Kaum ist die Tinte unter dem Koalitionsvertrag zwischen der SPD und den Grünen in Hamburg trocken, murren die Anhänger der einstigen Umweltpartei über das Ergebnis. Die Grünen hätten sich an keiner Stelle durchsetzen können- mit einer Ausnahme: Sie besetzen künftig drei Senatorenposten. Ja, was haben Sie denn erwartet? Dass Olaf Scholz das macht, was in den Köpfen oder Herzen von Grünen geträumt wird? Der SPD-Politiker hat auf der Basis eines sehr guten SPD-Wahlergebnisses mit über 45 Prozent der Stimmen mit den Grünen verhandelt und er hat sich und seine Ideen durchgesetzt. Wie man das von Scholz gewohnt ist, in aller Ruhe, ohne Getöse. Es hat sich an der Alster gezeigt, was man von den Grünen seit Jahr und Tag weiß. Sie wollen mitregieren und dafür müssen sie Kompromisse eingehen.
Das kann man schon länger zum Beispiel in Hessen besichtigen, wo die Grünen mit Tarek Al-Wazir die Politik des CDU-Ministerpräsidenten Volker Bouffier mittragen und selbstverständlich auch den stärksten Arbeitgeber des Landes, das internationale Airport-Drehkreuz am Main nicht gefährden. Punkt. Auch das geschieht ohne Theater, ohne Krach, zumindest für die Öffentlichkeit nicht erkennbar. Übrigens ist Tarek Al-Wazir pikanterweise Minister für Wirtschaft, Energie, Verkehr und Landesentwicklung, dazu stellvertretender Ministerpräsident in Hessen, dort, wo Joschka Fischers politische Karriere in Turnschuhen begann. Mit dem SPD-Regierungschef Holger Börner.
In Berlin mögen die Grünen in der Opposition die eine oder andere Position im Bundestag verfechten und fordern. Wenn es darauf ankommt, werden sie sich der Politik von Angela Merkel beugen. Die Kanzlerin, seit rund zehn Jahren im Amt, hat ohnehin das Programm der CDU, deren Vorsitzende sie seit 15 Jahren ist, derart verändert, man kann auch sagen, entkernt oder entstaubt, dass die CDU-Chefin locker mit der SPD regieren kann, wie es gerade geschieht, oder mit den Grünen regieren könnte, wenn es nicht anders geht, oder auch mit einer FDP, die allerdings dafür erst die Qualifikation für den Wiederaufstieg in die Bundesliga, pardon in den Bundestag schaffen müsste.
Auch in NRW regieren die Grünen mit der dortigen SPD unter Führung von Ministerpräsidentin Hannelore Kraft eher unauffällig mit.
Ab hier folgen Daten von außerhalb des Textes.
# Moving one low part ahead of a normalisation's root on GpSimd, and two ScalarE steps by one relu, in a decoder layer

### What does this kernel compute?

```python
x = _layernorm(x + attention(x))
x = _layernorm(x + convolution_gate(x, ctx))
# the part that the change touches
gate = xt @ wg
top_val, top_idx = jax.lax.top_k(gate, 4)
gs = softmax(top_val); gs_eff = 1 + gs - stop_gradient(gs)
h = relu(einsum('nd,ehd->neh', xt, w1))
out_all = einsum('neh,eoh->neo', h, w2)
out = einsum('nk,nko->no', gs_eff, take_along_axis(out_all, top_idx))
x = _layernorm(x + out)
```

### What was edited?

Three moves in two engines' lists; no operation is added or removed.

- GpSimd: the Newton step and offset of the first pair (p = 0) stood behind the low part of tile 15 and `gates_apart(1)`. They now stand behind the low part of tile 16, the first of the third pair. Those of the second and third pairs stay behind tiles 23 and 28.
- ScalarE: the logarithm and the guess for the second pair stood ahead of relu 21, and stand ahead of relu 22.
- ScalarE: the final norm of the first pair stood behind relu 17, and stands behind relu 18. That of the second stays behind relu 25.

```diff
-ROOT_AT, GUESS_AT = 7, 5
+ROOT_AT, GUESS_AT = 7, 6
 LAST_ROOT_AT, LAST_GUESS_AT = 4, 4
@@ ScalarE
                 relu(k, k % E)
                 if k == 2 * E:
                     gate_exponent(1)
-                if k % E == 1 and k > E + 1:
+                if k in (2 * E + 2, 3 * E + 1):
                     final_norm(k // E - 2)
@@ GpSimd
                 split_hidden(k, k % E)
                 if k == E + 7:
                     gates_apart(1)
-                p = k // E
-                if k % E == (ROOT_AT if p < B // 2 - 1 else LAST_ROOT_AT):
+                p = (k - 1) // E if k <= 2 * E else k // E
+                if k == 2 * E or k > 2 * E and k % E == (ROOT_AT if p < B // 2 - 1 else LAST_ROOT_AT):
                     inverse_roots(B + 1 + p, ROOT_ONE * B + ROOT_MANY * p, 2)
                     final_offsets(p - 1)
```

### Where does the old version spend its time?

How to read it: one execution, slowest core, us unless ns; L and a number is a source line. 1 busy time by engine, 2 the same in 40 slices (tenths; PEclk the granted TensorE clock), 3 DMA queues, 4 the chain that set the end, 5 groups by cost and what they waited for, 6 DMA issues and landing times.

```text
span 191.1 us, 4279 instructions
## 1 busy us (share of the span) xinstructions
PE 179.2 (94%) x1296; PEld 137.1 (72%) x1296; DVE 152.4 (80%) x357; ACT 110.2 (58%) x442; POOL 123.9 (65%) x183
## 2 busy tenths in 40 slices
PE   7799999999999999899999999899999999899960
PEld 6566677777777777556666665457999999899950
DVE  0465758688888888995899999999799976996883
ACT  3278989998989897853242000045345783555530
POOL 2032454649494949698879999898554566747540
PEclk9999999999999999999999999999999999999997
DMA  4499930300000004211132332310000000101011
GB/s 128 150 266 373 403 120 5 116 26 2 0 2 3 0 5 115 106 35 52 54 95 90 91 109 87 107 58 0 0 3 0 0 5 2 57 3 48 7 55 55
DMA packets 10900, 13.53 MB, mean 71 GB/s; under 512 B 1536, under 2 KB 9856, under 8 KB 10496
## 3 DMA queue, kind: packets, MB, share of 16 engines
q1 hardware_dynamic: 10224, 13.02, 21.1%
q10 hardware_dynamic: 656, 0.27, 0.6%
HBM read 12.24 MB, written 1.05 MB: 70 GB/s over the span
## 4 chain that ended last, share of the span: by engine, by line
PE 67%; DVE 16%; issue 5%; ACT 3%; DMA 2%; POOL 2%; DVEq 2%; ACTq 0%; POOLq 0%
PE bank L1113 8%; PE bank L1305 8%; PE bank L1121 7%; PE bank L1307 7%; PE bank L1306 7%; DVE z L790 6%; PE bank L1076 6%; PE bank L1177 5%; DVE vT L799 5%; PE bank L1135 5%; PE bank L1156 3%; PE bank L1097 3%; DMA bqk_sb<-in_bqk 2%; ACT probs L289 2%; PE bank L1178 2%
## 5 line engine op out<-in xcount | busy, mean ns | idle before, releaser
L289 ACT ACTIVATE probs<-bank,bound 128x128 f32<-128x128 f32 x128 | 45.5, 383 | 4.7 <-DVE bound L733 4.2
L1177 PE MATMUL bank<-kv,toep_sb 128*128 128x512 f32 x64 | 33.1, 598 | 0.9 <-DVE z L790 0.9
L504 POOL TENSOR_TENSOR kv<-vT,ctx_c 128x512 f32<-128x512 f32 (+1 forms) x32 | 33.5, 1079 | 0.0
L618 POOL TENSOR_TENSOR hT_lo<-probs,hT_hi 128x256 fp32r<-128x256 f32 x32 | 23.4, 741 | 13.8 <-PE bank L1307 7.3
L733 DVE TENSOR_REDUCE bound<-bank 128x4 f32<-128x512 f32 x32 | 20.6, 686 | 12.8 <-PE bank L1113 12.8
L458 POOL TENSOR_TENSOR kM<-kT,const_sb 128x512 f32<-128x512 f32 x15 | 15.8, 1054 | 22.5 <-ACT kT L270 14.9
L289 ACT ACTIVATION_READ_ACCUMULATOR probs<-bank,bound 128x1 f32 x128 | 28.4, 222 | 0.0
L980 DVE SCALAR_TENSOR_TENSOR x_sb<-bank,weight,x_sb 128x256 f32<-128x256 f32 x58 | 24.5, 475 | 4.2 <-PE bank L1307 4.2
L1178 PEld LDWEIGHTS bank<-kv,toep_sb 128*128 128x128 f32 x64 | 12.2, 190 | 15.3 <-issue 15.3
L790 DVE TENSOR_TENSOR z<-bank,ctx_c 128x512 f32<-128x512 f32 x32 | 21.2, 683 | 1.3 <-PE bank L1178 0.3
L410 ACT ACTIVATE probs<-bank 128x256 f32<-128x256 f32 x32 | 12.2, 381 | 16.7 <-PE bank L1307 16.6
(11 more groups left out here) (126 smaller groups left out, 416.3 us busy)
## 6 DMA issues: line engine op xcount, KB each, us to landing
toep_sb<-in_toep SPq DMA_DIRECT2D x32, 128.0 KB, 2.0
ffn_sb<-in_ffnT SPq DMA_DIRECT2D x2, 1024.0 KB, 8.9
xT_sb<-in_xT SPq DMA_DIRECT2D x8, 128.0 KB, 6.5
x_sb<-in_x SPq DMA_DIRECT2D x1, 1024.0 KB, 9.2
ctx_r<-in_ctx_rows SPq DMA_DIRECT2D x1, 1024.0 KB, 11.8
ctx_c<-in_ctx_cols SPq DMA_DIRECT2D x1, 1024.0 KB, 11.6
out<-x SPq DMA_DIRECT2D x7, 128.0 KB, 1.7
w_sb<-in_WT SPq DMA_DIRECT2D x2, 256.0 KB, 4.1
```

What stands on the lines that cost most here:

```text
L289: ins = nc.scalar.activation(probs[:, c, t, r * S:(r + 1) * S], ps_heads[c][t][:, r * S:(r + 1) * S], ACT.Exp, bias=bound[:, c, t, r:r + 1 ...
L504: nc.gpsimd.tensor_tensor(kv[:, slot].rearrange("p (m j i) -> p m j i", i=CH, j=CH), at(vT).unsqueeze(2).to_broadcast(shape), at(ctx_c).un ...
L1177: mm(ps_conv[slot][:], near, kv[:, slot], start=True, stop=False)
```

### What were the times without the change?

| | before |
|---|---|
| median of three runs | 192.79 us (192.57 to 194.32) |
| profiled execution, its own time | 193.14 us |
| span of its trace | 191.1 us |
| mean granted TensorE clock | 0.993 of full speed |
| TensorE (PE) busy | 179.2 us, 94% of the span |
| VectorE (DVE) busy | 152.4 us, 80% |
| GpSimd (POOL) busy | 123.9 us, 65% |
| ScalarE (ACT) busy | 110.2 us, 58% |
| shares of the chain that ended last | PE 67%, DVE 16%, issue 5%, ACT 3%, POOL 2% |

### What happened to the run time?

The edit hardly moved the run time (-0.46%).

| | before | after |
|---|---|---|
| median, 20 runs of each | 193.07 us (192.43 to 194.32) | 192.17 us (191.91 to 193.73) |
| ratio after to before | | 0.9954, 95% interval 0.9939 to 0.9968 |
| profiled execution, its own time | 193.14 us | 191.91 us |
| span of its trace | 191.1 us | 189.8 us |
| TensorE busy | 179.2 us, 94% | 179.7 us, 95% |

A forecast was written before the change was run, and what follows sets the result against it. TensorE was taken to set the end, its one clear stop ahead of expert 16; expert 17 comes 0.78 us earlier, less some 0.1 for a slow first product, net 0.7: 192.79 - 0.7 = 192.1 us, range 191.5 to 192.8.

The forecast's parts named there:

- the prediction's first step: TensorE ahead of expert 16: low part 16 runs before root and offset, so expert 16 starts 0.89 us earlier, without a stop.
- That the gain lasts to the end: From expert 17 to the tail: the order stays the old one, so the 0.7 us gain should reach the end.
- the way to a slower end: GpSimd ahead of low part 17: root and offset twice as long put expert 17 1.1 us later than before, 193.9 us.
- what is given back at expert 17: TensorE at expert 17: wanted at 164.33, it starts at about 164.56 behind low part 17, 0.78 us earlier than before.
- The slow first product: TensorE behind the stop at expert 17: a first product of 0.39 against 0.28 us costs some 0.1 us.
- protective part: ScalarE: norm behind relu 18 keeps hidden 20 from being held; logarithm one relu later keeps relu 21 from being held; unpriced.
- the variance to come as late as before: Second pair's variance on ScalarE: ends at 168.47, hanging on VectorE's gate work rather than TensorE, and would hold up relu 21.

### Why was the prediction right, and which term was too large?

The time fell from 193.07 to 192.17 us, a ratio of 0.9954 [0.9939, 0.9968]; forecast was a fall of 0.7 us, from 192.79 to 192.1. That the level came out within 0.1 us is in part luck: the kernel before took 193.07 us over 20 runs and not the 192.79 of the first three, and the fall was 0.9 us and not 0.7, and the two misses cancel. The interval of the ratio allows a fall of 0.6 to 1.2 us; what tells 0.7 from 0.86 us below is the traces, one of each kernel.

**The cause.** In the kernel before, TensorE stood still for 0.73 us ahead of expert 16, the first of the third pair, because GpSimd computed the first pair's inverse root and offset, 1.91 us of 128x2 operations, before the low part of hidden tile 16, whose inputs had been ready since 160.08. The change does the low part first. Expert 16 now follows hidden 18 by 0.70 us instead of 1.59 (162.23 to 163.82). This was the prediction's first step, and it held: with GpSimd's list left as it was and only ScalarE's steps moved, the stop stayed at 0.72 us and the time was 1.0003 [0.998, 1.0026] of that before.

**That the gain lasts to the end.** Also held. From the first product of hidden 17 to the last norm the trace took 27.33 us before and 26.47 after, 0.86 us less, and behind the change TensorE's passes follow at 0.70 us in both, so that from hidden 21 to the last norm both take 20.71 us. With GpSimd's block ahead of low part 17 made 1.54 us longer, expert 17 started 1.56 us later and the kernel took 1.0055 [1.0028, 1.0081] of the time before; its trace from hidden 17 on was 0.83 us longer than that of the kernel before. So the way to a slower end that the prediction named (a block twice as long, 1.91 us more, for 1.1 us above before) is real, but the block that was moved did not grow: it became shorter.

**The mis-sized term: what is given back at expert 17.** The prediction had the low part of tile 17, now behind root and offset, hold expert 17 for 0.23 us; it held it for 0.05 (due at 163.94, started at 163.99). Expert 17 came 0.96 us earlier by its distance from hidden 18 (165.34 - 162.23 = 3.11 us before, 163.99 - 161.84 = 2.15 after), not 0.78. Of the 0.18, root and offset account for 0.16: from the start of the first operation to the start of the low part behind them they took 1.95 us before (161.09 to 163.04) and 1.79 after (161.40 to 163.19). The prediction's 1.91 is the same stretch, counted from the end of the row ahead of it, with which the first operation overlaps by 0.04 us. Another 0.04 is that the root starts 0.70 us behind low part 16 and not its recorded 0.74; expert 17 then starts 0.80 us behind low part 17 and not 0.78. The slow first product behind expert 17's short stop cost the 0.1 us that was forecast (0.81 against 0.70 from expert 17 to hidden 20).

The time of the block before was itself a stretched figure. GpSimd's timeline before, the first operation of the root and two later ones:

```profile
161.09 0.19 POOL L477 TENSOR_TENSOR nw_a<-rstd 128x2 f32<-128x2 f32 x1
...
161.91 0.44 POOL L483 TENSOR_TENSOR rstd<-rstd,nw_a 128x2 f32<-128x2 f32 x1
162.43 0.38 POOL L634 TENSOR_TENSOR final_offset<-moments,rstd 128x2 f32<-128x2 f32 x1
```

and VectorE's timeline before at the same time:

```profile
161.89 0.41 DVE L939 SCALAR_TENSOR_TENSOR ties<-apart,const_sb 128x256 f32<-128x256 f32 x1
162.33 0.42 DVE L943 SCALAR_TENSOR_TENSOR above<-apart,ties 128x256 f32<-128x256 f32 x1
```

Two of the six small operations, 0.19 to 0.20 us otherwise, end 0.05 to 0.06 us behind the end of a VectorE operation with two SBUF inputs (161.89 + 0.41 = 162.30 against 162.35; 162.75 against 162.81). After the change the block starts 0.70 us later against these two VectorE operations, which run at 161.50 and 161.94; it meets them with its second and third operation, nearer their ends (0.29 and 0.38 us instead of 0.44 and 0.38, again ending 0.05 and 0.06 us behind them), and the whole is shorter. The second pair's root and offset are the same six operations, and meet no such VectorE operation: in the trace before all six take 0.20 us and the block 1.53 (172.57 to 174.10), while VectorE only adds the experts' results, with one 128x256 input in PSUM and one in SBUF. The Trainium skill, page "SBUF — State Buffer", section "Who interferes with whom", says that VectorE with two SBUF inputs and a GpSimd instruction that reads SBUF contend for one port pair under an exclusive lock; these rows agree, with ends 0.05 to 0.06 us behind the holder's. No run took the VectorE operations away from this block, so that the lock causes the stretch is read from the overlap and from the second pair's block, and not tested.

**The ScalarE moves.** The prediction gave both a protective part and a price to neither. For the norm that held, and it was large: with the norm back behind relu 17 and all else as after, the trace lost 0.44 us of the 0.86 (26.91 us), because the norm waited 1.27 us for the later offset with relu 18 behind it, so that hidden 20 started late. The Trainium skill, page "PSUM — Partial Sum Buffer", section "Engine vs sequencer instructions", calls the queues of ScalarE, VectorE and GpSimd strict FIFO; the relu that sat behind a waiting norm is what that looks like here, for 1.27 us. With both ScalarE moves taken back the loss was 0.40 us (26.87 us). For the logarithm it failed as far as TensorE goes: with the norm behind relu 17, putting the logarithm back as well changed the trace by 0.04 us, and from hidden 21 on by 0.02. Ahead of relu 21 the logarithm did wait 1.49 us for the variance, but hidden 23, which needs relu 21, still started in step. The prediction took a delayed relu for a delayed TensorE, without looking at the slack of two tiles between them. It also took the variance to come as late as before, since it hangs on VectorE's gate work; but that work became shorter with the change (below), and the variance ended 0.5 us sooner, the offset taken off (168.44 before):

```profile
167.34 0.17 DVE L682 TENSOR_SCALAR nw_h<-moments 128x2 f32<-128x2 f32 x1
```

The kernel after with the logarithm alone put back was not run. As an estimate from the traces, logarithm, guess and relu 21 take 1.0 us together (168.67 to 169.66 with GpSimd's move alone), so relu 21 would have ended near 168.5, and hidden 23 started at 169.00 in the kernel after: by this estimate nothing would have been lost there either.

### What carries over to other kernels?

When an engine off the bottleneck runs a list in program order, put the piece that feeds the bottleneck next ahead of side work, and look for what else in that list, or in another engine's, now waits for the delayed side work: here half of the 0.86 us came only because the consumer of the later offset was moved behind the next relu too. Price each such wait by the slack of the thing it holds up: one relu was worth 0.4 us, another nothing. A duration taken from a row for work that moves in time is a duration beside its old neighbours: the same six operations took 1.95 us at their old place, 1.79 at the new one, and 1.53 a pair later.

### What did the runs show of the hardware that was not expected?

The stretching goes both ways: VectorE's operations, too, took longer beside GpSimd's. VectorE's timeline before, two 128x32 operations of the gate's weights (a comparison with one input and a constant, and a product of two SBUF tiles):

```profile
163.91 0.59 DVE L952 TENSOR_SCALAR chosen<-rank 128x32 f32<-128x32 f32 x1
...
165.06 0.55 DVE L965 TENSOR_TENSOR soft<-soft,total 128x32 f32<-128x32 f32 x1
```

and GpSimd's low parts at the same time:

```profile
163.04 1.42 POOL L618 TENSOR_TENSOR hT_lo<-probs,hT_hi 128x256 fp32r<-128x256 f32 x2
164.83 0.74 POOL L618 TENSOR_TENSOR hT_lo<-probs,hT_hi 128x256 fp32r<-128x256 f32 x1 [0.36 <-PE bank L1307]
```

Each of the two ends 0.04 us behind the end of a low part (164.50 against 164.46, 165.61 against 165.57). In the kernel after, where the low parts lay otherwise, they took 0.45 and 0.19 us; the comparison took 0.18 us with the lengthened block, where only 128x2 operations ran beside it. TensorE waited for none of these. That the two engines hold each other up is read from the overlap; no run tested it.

Und wenn es das Ergebnis bei der nächsten Landtagswahl ermöglicht, wird Rot-Grün fortgesetzt. Aber klar ist auch in Düsseldorf: Wenn die SPD an Rhein und Ruhr zu schwach wird, wechseln die Grünen ins Regierungsbett mit der CDU. Ja, was denn sonst?!
Jede demokratische Partei in den Parlamenten muss doch in der Lage sein, mit anderen demokratischen Parteien-Betonung liegt auf demokratisch- eine Koalition zwecks Bildung einer Regierung einzugehen. Man kann ja nicht am Tag nach einer Wahl erklären: Sorry, liebe Wählerinnen und Wähler, Ihr habt falsch gewählt, zu dumm abgestimmt, also müsst Ihr in wenigen Wochen noch einmal ran. Zur Politik gehört der Kompromiss.
Und was die Grünen angeht: Sie wollen halt einfach auch mitregieren. Da muss man dann im Notfall auch mal fünfe gerade sein lassen. Nicht jeder Halm kann gerettet werden. Und zur Politik gehört auch die Verteidigung mit all ihren Waffen. Und die Autobahnen und Schnellstraßen, sicher auch Fahrradwege. Und die Landwirtschaft mit all ihren Problemen. Aber die Grünen sind längst von ihren einstigen Wunsch-Positionen hart auf dem Boden gelandet. Sie allein werden die Welt nicht retten können und die besseren Menschen sind sie auch nicht.
Ohnehin ist das mit der Moral in der Politik so eine Sache. Nie sollte man das für sich beanspruchen und mit dem Finger auf andere zeigen. Denn in dem Fall zeigen drei Finger derselben Hand auf einen zurück.